La création du nouveau métier sentait la poudre, entre des infirmiers qui demandaient plus d’autonomie et des médecins qui souhaitaient rester les « chefs d’orchestre » de l’organisation des soins. Finalement, le décret publié le 19 juillet au Journal officiel encadrant la pratique d’infirmier de pratique avancée (IPA) est passé sans heurts, pour l’instant.

Deux ans de formation supplémentaire

Un infirmier diplômé d’État justifiant de trois années d’expérience pourra désormais s’inscrire à une formation complémentaire pour acquérir plus de responsabilités. Il s’agira d’un Master (bac+5) validé après l’acquisition de 120 crédits.

Un arrêté accompagnant le décret fixe huit pathologies chroniques stabilisées qui feront partie de leur champs d’action (1). Le décret prévoit comme domaines d’action l’oncologie et hémato-oncologie, les maladies rénales chroniques, la dialyse et la transplantation rénale.

Le médecin toujours aux commandes

En pratique, le médecin pourra confier le suivi de certains patients aux IPA, « dans le respect du parcours de soin du patient coordonné par le médecin traitant », précise le décret. Celui-ci définira tout le protocole de soins, le rythme des consultations qui seront de sa responsabilité, ainsi que les conditions du retour du patient vers une consultation auprès d'un médecin.

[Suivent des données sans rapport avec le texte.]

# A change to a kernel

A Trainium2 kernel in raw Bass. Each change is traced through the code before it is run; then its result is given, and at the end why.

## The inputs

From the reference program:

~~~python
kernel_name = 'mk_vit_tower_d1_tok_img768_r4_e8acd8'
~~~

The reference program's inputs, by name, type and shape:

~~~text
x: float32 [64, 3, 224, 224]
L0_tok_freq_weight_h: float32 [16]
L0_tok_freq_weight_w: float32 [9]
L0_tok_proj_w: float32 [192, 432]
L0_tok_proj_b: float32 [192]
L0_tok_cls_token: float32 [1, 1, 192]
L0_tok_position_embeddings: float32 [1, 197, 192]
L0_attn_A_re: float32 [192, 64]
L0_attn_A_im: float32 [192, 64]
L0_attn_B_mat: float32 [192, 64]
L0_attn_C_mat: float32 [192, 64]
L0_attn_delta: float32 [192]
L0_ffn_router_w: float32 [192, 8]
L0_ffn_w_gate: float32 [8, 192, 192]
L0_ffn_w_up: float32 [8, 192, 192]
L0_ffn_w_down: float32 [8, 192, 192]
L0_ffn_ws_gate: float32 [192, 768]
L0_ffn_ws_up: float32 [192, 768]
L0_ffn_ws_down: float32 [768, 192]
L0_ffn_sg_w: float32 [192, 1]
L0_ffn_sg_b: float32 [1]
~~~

L’IPA étend tout de même ses compétences. « L'infirmier exerçant en pratique avancée est compétent pour conduire un entretien avec le patient qui lui est confié, effectuer une anamnèse de sa situation et procéder à son examen clinique ». Il pourra aussi prescrire des médicaments et des dispositifs médicaux non soumis à prescription médicale obligatoire, ainsi que des examens de biologie médicale. Il pourra également « renouveler, en les adaptant si besoin, des prescriptions médicales ».

Contents, mais pas ravis

Si l’Ordre des infirmiers regrette la limitation d’autonomie confiée aux IPA, son président, Patrick Chamboredon, a néanmoins salué « une réelle avancée pour la profession » ainsi que « pour l’amélioration de l’accès aux soins ».

La CSMF a également réagi par communiqué, en se félicitant d’avoir réussi à imposer « un protocole d’organisation qui sera communiqué au patient, afin que ce dernier puisse identifier clairement le rôle de chacun ». Comme le Syndicat des médecins libéraux (SML), elle s’interroge néanmoins sur le modèle économique du nouveau métier, pour la pratique en ville. « En l’absence d’évolution réglementaire et de moyens pour les rémunérer, les infirmiers en pratique avancée exerceront seulement dans les hôpitaux », souligne le syndicat majoritaire.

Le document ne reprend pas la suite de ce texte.